Input records:
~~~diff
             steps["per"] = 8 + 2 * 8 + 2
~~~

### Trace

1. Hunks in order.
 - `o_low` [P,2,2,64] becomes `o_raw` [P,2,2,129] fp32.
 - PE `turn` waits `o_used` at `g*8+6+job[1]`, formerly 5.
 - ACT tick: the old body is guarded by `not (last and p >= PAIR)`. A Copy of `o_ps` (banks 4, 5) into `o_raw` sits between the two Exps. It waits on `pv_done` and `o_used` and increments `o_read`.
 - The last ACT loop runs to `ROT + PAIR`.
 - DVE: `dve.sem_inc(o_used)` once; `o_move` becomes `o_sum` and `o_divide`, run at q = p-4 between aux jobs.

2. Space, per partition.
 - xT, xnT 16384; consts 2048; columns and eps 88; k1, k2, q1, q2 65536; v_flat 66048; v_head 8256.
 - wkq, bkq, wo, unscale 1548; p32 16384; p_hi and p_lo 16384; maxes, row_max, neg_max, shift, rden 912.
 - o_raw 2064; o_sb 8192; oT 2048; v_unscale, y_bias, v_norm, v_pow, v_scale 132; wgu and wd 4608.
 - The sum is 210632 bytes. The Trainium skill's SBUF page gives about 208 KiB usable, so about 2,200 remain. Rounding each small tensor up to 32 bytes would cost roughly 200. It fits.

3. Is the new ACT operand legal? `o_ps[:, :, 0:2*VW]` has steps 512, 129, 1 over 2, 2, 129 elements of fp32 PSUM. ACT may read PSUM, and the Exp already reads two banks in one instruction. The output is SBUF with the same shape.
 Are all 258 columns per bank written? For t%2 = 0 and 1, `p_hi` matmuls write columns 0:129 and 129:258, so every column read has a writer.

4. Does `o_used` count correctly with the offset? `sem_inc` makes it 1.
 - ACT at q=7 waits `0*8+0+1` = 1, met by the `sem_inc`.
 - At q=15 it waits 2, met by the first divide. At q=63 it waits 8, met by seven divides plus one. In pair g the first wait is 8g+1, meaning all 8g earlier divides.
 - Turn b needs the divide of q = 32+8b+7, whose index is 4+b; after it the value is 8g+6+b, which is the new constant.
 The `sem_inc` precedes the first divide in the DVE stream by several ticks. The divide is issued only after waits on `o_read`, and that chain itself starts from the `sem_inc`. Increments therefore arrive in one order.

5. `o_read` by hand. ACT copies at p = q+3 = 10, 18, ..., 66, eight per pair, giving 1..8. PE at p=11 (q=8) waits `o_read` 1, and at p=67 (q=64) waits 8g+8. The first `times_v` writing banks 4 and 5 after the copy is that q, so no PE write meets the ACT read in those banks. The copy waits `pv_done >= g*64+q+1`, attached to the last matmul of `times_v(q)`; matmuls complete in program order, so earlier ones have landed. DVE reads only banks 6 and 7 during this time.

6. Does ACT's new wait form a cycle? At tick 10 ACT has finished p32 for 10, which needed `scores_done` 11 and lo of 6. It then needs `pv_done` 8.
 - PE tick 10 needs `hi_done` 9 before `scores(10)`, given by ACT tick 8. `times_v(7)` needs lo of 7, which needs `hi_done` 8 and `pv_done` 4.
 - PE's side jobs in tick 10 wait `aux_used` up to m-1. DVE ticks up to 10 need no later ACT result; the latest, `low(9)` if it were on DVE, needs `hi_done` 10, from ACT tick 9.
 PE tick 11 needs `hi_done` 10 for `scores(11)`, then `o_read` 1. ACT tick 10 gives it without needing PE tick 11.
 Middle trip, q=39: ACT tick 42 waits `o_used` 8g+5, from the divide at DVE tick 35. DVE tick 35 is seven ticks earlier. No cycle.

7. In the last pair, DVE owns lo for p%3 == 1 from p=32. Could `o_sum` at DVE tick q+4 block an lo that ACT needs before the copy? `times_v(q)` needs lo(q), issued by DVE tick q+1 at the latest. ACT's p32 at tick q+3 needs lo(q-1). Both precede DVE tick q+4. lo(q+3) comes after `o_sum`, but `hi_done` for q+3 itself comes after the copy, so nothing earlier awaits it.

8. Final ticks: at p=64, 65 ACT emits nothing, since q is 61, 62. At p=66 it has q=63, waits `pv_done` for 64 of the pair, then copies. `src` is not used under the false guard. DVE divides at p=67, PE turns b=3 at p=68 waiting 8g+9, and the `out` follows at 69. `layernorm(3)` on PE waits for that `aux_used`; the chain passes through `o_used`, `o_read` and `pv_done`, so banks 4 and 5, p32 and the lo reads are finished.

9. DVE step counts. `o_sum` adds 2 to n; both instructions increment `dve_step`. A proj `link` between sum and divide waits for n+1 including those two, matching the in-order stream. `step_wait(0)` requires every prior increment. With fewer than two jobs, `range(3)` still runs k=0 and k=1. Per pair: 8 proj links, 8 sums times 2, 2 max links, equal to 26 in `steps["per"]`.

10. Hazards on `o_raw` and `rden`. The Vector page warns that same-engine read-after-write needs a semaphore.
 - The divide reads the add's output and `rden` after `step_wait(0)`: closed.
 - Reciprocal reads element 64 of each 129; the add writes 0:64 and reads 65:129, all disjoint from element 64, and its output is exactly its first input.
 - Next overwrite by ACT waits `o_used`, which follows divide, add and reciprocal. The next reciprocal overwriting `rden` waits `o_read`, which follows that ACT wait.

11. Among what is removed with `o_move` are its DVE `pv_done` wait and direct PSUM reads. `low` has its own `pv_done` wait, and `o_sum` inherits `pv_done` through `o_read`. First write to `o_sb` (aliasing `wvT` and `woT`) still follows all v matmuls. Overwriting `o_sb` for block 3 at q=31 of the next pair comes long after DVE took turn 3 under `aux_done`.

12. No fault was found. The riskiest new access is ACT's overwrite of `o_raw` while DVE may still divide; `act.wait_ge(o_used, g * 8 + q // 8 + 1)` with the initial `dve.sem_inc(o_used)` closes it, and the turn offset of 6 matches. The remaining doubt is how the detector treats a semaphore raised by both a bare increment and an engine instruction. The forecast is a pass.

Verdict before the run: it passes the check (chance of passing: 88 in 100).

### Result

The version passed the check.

Work instruction: Every record must appear in the answer exactly as written.

Written response:
~~~diff
             steps["per"] = 8 + 2 * 8 + 2
~~~

### Trace

1. Hunks in order.
 - `o_low` [P,2,2,64] becomes `o_raw` [P,2,2,129] fp32.
 - PE `turn` waits `o_used` at `g*8+6+job[1]`, formerly 5.
 - ACT tick: the old body is guarded by `not (last and p >= PAIR)`. A Copy of `o_ps` (banks 4, 5) into `o_raw` sits between the two Exps. It waits on `pv_done` and `o_used` and increments `o_read`.
 - The last ACT loop runs to `ROT + PAIR`.
 - DVE: `dve.sem_inc(o_used)` once; `o_move` becomes `o_sum` and `o_divide`, run at q = p-4 between aux jobs.

2. Space, per partition.
 - xT, xnT 16384; consts 2048; columns and eps 88; k1, k2, q1, q2 65536; v_flat 66048; v_head 8256.
 - wkq, bkq, wo, unscale 1548; p32 16384; p_hi and p_lo 16384; maxes, row_max, neg_max, shift, rden 912.
 - o_raw 2064; o_sb 8192; oT 2048; v_unscale, y_bias, v_norm, v_pow, v_scale 132; wgu and wd 4608.
 - The sum is 210632 bytes. The Trainium skill's SBUF page gives about 208 KiB usable, so about 2,200 remain. Rounding each small tensor up to 32 bytes would cost roughly 200. It fits.

3. Is the new ACT operand legal? `o_ps[:, :, 0:2*VW]` has steps 512, 129, 1 over 2, 2, 129 elements of fp32 PSUM. ACT may read PSUM, and the Exp already reads two banks in one instruction. The output is SBUF with the same shape.
 Are all 258 columns per bank written? For t%2 = 0 and 1, `p_hi` matmuls write columns 0:129 and 129:258, so every column read has a writer.

4. Does `o_used` count correctly with the offset? `sem_inc` makes it 1.
 - ACT at q=7 waits `0*8+0+1` = 1, met by the `sem_inc`.
 - At q=15 it waits 2, met by the first divide. At q=63 it waits 8, met by seven divides plus one. In pair g the first wait is 8g+1, meaning all 8g earlier divides.
 - Turn b needs the divide of q = 32+8b+7, whose index is 4+b; after it the value is 8g+6+b, which is the new constant.
 The `sem_inc` precedes the first divide in the DVE stream by several ticks. The divide is issued only after waits on `o_read`, and that chain itself starts from the `sem_inc`. Increments therefore arrive in one order.

5. `o_read` by hand. ACT copies at p = q+3 = 10, 18, ..., 66, eight per pair, giving 1..8. PE at p=11 (q=8) waits `o_read` 1, and at p=67 (q=64) waits 8g+8. The first `times_v` writing banks 4 and 5 after the copy is that q, so no PE write meets the ACT read in those banks. The copy waits `pv_done >= g*64+q+1`, attached to the last matmul of `times_v(q)`; matmuls complete in program order, so earlier ones have landed. DVE reads only banks 6 and 7 during this time.

6. Does ACT's new wait form a cycle? At tick 10 ACT has finished p32 for 10, which needed `scores_done` 11 and lo of 6. It then needs `pv_done` 8.
 - PE tick 10 needs `hi_done` 9 before `scores(10)`, given by ACT tick 8. `times_v(7)` needs lo of 7, which needs `hi_done` 8 and `pv_done` 4.
 - PE's side jobs in tick 10 wait `aux_used` up to m-1. DVE ticks up to 10 need no later ACT result; the latest, `low(9)` if it were on DVE, needs `hi_done` 10, from ACT tick 9.
 PE tick 11 needs `hi_done` 10 for `scores(11)`, then `o_read` 1. ACT tick 10 gives it without needing PE tick 11.
 Middle trip, q=39: ACT tick 42 waits `o_used` 8g+5, from the divide at DVE tick 35. DVE tick 35 is seven ticks earlier. No cycle.

7. In the last pair, DVE owns lo for p%3 == 1 from p=32. Could `o_sum` at DVE tick q+4 block an lo that ACT needs before the copy? `times_v(q)` needs lo(q), issued by DVE tick q+1 at the latest. ACT's p32 at tick q+3 needs lo(q-1). Both precede DVE tick q+4. lo(q+3) comes after `o_sum`, but `hi_done` for q+3 itself comes after the copy, so nothing earlier awaits it.

8. Final ticks: at p=64, 65 ACT emits nothing, since q is 61, 62. At p=66 it has q=63, waits `pv_done` for 64 of the pair, then copies. `src` is not used under the false guard. DVE divides at p=67, PE turns b=3 at p=68 waiting 8g+9, and the `out` follows at 69. `layernorm(3)` on PE waits for that `aux_used`; the chain passes through `o_used`, `o_read` and `pv_done`, so banks 4 and 5, p32 and the lo reads are finished.

9. DVE step counts. `o_sum` adds 2 to n; both instructions increment `dve_step`. A proj `link` between sum and divide waits for n+1 including those two, matching the in-order stream. `step_wait(0)` requires every prior increment. With fewer than two jobs, `range(3)` still runs k=0 and k=1. Per pair: 8 proj links, 8 sums times 2, 2 max links, equal to 26 in `steps["per"]`.

10. Hazards on `o_raw` and `rden`. The Vector page warns that same-engine read-after-write needs a semaphore.
 - The divide reads the add's output and `rden` after `step_wait(0)`: closed.
 - Reciprocal reads element 64 of each 129; the add writes 0:64 and reads 65:129, all disjoint from element 64, and its output is exactly its first input.
 - Next overwrite by ACT waits `o_used`, which follows divide, add and reciprocal. The next reciprocal overwriting `rden` waits `o_read`, which follows that ACT wait.

11. Among what is removed with `o_move` are its DVE `pv_done` wait and direct PSUM reads. `low` has its own `pv_done` wait, and `o_sum` inherits `pv_done` through `o_read`. First write to `o_sb` (aliasing `wvT` and `woT`) still follows all v matmuls. Overwriting `o_sb` for block 3 at q=31 of the next pair comes long after DVE took turn 3 under `aux_done`.

12. No fault was found. The riskiest new access is ACT's overwrite of `o_raw` while DVE may still divide; `act.wait_ge(o_used, g * 8 + q // 8 + 1)` with the initial `dve.sem_inc(o_used)` closes it, and the turn offset of 6 matches. The remaining doubt is how the detector treats a semaphore raised by both a bare increment and an engine instruction. The forecast is a pass.

Verdict before the run: it passes the check (chance of passing: 88 in 100).

### Result

The version passed the check.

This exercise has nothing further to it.